Что «ого!», Герочка? Что я опять сделал не так? Портрет с вензелем лучше ордена? Ты шутишь, что ли так глупо?

— Федор Адольфович? — позвал наследник через плечо. И убедившись, что секретарь готов слушать, распорядился:

— Запишите там у себя. Как только у нас появится наш с Минни общий портрет, непременно отослать его господину Лерхе.

И, уже обращаясь ко мне:

— Я право думал, вы станете просить чего-либо иного…

— Например, дозволенья присутствовать на обеде для вашей невесты, мадемуазель Якобсон, — удивительнейшим образом копируя даже интонацию Никсы, включилась в разговор Дагмар.

— Но мы окажем такую милость и без вашей просьбы, — ласково улыбнувшись невысокой, едва-едва затылок над плечом, принцессе, закончил фразу наследник.

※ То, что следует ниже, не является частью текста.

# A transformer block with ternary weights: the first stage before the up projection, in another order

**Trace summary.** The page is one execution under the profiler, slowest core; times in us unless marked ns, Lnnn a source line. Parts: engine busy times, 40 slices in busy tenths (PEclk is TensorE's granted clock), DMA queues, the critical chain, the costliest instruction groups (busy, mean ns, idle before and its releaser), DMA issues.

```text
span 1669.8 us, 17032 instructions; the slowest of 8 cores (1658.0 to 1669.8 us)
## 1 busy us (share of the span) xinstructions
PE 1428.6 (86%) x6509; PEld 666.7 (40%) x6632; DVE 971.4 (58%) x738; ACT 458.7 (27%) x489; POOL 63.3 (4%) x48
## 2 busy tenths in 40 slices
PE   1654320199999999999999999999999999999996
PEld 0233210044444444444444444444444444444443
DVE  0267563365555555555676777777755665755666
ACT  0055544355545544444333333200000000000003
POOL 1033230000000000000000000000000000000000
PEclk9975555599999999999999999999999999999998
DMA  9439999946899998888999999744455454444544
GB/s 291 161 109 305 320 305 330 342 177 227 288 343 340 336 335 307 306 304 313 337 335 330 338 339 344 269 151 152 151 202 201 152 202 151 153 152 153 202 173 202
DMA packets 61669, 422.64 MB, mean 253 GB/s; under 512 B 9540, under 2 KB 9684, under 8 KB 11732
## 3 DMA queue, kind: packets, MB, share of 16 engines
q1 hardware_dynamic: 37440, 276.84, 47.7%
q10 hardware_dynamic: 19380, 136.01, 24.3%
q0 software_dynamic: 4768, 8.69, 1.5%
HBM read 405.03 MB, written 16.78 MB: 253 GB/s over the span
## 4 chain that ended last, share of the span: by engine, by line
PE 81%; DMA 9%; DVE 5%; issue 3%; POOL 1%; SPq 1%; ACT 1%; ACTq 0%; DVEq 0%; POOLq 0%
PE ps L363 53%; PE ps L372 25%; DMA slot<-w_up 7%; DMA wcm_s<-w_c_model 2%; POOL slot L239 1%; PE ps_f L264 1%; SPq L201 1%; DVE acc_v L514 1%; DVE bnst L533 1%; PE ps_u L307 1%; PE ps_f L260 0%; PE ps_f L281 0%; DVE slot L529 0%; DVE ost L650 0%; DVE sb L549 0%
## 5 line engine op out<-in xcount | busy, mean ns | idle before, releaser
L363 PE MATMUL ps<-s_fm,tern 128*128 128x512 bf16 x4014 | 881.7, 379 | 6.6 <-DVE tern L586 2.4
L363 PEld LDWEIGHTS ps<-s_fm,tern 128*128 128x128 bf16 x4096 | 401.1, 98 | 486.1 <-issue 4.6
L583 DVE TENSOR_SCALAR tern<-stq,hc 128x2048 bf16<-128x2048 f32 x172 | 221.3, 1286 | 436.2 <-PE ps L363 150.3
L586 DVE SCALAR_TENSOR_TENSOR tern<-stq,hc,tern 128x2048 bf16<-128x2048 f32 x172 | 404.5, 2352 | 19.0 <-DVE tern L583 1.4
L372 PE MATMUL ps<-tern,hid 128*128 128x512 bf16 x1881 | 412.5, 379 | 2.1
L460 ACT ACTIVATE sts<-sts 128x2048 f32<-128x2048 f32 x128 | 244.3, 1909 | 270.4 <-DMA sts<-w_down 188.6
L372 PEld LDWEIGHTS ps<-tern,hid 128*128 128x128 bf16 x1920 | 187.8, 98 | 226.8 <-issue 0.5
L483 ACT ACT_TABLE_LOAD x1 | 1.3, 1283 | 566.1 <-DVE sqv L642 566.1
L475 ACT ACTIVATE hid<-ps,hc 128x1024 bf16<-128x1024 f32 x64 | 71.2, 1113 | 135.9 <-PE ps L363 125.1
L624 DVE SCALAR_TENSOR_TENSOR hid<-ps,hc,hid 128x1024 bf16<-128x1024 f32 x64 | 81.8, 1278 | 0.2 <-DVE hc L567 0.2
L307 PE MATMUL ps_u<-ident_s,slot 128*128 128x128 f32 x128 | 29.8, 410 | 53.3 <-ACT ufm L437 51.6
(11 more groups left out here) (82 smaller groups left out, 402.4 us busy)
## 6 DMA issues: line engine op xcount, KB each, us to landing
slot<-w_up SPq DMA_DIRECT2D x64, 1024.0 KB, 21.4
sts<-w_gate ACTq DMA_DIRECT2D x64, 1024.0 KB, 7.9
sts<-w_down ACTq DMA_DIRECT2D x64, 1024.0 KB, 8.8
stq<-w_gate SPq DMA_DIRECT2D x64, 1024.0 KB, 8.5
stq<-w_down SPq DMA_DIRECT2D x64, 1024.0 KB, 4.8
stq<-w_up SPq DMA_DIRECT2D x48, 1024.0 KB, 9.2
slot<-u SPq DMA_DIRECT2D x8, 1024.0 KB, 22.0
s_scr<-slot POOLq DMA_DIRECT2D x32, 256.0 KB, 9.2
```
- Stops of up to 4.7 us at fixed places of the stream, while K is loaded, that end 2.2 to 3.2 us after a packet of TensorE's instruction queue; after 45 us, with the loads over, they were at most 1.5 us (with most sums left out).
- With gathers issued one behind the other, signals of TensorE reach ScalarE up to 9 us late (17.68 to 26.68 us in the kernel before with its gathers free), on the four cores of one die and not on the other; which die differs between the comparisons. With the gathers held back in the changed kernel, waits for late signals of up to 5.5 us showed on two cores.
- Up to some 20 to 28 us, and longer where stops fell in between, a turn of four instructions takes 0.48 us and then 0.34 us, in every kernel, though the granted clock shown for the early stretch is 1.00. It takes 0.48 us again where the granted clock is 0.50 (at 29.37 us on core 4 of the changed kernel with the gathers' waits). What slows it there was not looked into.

Я не верил. Смотрел, слушал этих странных, мыслящих какими-то неведомыми простым людям, категориями, людей и не мог поверить, что им ничего от меня не нужно. Что снова не начнутся изнурительные расспросы, слишком похожие на допросы. Или настоятельные рекомендации не позабыть отписать акции новой железной дороги. Не могло никак в голове уложиться, что им втемяшилось вызвать меня из Санкт-Петербурга, оторвать от сборов в дальнюю дорогу только затем, чтоб по-улыбаться, по-любезничать на свежем воздухе. Усадить за стол рядом со смущенной чрезмерным вниманием царевичей Надеждой. Шутить и смеяться. А после, коротко пожелать доброго пути и отпустить восвояси.

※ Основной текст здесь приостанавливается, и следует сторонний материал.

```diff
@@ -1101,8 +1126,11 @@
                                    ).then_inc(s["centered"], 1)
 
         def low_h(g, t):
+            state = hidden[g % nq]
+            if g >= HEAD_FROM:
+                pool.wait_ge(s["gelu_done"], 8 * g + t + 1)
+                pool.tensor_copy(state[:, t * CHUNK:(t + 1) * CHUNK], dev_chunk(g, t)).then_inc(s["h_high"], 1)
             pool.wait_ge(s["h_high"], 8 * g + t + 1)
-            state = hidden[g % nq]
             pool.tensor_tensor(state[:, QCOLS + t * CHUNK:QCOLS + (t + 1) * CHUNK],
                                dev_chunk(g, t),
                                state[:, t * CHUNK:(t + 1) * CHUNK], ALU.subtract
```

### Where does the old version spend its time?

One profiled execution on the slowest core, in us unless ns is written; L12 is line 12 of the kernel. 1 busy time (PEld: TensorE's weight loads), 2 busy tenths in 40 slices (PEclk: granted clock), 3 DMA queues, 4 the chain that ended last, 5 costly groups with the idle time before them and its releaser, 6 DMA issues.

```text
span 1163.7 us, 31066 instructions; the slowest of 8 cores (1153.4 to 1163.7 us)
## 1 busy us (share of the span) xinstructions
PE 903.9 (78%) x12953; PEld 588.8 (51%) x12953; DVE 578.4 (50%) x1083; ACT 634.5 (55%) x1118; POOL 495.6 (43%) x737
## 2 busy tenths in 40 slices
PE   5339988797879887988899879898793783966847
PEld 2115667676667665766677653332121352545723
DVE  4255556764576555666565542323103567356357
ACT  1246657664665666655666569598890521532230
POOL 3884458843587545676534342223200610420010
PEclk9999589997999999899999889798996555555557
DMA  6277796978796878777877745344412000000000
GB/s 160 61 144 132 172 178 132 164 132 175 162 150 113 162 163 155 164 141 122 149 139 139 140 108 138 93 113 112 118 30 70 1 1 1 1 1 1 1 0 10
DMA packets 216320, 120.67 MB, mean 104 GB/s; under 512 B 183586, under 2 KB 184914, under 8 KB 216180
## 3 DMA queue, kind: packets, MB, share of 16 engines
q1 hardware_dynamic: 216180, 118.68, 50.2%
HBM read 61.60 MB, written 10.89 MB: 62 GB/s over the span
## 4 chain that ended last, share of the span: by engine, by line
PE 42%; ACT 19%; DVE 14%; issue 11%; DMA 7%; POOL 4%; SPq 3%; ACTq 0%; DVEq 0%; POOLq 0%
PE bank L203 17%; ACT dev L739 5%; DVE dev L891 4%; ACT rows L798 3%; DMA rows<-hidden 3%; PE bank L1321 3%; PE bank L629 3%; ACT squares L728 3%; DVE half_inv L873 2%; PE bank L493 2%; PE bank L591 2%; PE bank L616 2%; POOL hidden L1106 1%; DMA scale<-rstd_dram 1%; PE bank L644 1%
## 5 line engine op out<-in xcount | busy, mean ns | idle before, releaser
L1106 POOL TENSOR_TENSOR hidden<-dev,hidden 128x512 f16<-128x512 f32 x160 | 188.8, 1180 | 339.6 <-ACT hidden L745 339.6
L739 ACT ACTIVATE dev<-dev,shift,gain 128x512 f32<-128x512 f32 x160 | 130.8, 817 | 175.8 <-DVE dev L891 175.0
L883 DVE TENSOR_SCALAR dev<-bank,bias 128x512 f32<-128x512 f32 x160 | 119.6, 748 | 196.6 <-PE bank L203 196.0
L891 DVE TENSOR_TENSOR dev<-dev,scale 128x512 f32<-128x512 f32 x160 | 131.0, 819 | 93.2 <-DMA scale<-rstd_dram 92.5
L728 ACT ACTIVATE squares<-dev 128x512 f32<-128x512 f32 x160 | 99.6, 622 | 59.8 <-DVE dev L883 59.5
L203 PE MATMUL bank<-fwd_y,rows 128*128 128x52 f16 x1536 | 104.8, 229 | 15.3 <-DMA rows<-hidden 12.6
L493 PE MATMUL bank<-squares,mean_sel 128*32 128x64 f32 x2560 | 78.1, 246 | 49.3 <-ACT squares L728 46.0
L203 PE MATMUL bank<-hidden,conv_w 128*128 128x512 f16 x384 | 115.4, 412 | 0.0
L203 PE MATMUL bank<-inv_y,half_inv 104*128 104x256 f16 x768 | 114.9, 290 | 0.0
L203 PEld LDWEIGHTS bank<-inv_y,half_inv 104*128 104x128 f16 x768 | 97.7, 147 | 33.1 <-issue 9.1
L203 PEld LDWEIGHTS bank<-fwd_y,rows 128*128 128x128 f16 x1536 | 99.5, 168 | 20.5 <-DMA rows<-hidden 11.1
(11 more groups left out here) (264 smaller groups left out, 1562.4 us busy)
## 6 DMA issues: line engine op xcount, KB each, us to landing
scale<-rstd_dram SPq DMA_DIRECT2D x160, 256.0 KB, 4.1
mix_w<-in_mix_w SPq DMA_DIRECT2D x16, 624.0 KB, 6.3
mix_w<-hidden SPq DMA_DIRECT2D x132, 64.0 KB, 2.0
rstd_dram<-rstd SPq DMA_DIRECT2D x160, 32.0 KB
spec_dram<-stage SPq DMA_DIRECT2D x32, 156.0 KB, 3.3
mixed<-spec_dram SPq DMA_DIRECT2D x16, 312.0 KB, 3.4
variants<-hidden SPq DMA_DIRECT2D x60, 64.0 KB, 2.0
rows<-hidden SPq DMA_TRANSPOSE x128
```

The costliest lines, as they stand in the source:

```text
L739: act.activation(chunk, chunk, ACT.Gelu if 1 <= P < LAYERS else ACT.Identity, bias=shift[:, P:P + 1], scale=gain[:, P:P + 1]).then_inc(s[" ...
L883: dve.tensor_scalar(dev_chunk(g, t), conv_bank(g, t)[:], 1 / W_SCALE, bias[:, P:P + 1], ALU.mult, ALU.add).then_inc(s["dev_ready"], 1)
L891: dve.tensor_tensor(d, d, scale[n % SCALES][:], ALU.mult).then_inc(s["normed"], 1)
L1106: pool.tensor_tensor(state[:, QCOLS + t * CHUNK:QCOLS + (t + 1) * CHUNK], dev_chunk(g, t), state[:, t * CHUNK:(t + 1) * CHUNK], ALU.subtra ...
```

Зачем им это было нужно? Не верил я, что знать способна делать что-то просто так. Лишь для того, чтоб оставить хорошее о себе впечатление перед расставанием. Ехал в столицу, снова в пустом купе, и ломал себе голову. И не находил ответа.

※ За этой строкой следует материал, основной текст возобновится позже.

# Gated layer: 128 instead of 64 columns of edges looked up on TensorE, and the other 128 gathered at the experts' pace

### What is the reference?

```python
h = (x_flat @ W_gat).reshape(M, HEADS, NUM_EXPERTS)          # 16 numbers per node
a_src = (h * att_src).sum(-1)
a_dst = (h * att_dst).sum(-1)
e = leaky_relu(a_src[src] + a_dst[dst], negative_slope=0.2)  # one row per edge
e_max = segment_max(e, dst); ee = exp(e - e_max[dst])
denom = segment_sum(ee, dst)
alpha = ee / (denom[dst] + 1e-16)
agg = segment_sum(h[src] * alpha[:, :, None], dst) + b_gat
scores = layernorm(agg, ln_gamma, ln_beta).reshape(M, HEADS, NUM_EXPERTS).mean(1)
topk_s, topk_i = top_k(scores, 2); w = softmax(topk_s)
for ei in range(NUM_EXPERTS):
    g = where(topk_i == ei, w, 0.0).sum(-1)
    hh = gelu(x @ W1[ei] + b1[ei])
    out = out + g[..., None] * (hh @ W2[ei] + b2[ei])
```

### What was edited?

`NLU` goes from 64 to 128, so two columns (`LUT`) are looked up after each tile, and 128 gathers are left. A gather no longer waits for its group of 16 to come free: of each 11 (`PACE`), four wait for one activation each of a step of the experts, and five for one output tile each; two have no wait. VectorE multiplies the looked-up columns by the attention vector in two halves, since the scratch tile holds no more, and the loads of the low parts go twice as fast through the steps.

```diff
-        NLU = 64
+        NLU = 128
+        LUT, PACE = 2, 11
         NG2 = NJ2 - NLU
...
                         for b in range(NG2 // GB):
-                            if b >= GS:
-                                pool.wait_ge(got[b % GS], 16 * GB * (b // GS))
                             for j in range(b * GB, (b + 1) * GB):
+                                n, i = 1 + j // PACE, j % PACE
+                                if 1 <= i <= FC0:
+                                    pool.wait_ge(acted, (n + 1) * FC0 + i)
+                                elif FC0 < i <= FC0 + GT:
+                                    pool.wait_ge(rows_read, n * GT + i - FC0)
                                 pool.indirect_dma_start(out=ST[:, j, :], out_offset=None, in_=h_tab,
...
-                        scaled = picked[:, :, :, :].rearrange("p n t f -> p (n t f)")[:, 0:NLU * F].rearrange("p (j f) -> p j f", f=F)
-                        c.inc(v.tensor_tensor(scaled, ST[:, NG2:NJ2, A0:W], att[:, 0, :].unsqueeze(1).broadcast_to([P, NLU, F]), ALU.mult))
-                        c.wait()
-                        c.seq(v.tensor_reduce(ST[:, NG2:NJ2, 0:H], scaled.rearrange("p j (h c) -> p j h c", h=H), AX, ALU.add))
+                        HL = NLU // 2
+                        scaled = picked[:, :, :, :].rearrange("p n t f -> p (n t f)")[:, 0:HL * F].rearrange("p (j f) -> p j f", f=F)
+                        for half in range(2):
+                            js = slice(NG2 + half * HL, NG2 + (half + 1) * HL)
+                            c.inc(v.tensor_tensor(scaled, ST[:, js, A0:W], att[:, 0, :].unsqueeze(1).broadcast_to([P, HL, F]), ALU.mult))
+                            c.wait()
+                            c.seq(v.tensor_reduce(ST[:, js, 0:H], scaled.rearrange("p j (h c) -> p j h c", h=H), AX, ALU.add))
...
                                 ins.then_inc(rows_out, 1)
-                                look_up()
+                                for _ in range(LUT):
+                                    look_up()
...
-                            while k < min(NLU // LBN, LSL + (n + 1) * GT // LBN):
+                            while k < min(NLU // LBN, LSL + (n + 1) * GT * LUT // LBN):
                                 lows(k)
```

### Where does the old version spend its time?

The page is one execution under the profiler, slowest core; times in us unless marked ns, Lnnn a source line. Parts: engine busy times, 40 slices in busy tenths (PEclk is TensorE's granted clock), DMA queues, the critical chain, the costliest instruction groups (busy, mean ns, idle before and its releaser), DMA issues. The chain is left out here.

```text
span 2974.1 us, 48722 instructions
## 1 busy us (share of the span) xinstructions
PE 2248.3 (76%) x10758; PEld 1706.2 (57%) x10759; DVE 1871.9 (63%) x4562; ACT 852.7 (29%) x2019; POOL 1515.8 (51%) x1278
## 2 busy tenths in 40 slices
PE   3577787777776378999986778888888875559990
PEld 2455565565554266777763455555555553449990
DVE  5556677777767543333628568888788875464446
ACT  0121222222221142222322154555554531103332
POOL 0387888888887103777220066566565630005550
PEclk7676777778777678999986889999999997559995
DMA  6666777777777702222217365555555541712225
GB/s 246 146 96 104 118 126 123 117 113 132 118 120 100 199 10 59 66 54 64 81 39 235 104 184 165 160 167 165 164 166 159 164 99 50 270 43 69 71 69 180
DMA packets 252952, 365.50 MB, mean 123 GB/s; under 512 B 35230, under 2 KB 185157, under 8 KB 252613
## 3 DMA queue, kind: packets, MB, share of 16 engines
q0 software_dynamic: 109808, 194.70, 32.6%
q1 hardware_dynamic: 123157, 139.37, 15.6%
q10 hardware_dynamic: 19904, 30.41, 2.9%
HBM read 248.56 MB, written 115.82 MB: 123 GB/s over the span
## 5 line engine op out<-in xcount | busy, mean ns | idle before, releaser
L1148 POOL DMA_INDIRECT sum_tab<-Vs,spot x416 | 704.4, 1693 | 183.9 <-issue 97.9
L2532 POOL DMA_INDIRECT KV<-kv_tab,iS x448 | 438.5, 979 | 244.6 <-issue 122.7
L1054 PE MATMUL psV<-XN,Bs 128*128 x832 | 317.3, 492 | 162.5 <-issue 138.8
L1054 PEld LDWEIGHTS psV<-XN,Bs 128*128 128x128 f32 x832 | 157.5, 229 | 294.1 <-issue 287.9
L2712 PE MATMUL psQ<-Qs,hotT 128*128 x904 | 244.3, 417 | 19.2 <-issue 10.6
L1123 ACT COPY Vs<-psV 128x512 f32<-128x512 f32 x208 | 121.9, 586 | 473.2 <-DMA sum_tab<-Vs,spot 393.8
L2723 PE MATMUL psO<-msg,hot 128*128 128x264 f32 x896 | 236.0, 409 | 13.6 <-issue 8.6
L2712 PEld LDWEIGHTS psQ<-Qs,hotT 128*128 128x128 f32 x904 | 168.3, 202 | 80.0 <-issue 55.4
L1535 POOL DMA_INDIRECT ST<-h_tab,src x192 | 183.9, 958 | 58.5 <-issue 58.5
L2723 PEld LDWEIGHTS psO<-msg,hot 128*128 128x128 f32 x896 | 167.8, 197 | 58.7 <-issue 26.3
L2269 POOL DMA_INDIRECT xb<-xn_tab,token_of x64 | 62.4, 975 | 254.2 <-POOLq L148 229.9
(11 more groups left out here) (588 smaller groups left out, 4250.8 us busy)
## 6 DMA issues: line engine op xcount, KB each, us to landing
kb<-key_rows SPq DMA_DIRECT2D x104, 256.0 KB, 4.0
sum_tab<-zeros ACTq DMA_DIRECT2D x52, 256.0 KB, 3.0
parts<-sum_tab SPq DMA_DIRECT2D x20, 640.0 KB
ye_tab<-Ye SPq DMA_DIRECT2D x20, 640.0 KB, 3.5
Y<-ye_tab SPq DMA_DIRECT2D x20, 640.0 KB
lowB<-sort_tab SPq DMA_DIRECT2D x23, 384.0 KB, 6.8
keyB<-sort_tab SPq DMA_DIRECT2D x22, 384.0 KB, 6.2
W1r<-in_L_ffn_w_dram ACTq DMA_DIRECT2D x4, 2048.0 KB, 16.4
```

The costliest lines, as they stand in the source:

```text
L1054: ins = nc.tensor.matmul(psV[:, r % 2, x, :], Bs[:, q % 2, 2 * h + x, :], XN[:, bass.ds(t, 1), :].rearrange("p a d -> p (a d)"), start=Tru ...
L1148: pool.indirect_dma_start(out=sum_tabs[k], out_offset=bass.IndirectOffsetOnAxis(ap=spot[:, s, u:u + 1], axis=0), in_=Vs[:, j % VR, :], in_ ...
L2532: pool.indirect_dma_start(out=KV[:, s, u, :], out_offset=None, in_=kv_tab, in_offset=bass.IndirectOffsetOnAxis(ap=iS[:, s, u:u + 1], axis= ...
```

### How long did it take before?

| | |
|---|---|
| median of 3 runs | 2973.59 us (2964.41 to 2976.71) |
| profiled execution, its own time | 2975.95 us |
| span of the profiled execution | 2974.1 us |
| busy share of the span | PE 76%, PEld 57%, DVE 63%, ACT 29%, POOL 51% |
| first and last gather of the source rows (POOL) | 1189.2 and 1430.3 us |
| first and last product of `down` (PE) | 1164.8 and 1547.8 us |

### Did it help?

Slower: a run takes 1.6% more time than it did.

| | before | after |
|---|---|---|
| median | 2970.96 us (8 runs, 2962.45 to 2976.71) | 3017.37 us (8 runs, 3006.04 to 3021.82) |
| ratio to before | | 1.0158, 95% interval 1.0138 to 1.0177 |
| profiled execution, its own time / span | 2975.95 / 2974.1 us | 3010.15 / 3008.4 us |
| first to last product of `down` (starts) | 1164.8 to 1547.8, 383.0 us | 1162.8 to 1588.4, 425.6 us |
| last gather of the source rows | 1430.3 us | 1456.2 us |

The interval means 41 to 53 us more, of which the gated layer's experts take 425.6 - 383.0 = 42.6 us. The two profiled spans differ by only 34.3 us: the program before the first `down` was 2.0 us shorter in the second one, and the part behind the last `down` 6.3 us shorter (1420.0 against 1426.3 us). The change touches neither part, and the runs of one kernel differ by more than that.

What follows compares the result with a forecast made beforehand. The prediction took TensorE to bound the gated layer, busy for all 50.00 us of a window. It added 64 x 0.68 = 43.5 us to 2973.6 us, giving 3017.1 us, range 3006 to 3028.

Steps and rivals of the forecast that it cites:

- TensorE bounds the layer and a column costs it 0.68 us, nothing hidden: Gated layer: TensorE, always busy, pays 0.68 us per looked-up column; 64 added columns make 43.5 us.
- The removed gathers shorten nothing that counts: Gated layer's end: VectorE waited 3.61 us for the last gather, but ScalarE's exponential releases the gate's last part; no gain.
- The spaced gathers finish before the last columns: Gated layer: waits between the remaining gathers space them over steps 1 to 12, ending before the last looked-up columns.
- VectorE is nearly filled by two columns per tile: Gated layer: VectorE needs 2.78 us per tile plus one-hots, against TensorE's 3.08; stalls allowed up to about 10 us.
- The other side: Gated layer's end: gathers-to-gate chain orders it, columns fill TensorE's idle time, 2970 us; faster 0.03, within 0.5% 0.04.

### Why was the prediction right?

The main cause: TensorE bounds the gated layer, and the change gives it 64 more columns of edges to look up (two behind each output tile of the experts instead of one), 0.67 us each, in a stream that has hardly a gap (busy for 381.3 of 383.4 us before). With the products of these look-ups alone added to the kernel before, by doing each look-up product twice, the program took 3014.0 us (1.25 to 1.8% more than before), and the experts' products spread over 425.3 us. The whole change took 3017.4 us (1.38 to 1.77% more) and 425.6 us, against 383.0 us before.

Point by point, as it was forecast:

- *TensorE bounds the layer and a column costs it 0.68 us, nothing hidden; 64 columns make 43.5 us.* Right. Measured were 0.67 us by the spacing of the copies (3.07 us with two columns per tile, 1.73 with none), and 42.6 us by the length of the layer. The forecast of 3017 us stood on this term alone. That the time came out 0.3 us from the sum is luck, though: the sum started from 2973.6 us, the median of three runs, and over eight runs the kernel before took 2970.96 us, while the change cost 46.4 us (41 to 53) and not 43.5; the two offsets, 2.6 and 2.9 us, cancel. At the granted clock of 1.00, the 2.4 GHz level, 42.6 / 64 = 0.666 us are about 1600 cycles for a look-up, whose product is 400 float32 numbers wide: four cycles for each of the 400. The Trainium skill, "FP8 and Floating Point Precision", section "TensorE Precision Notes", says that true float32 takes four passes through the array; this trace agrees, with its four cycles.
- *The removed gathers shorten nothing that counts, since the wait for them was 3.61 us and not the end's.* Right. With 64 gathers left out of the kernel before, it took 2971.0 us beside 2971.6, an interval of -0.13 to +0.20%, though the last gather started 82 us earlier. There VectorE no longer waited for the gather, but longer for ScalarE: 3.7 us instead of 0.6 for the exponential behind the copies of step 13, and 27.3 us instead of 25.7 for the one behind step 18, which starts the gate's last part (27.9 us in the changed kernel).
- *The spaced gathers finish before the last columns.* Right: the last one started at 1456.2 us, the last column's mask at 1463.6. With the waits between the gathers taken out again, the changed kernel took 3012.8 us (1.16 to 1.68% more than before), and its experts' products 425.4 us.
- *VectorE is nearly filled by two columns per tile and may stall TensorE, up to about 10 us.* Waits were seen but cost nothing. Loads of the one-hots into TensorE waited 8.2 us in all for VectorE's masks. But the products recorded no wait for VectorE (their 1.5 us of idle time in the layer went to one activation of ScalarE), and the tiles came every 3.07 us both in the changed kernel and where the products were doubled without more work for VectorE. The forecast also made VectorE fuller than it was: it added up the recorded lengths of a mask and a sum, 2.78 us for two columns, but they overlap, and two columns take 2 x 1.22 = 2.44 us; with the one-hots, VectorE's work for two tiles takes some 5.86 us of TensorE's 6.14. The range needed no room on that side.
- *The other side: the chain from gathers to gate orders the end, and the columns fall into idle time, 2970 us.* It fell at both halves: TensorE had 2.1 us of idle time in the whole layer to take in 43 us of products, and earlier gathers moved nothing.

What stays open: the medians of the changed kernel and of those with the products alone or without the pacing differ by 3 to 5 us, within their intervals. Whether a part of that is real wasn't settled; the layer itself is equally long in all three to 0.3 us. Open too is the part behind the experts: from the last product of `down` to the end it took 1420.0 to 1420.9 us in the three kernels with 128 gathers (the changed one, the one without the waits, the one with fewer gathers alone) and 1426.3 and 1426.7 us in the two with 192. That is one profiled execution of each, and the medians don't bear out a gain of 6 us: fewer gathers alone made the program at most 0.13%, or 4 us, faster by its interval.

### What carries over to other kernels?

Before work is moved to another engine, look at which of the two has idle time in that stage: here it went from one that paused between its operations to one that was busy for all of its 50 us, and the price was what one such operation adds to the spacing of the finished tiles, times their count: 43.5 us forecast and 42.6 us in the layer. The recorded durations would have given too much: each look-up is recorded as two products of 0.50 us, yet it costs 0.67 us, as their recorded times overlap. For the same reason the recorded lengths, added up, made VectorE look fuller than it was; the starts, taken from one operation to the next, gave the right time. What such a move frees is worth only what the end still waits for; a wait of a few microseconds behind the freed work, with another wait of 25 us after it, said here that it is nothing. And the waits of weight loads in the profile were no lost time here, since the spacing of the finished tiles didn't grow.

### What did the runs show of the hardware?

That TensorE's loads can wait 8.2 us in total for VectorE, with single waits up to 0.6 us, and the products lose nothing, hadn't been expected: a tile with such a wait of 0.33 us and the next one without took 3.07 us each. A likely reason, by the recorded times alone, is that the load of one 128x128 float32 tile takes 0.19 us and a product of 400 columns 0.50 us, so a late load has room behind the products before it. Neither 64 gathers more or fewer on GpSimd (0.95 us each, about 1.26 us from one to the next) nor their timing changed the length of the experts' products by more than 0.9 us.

Но в одном я был абсолютно и полностью уверен. У колобка был шанс таки ускользнуть от лисы. У меня — ни единого. Хотя бы уже потому, что лис было двое, и они отлично дополняли друг друга. Где-то, в какой-то момент, они съели меня. Так, что я даже и заметить не сумел.

Потом уже, в какой-то небольшой лавочке неподалеку от Сенного рынка, увидел в витрине небольшие фотографии, или копии с фотографий Великого Князя, Государя Николая Александровича и отдельно его невесты. За пару изображений убранных в простенькие латунные рамки приказчик просил три рубля серебром. А по отдельности продавать не хотел. Я подумал, поторговался и купил в итоге за полтинник.

И благородная разбойница, датская принцесса, девушка с удивительными глазами отправилась со мной в Сибирь.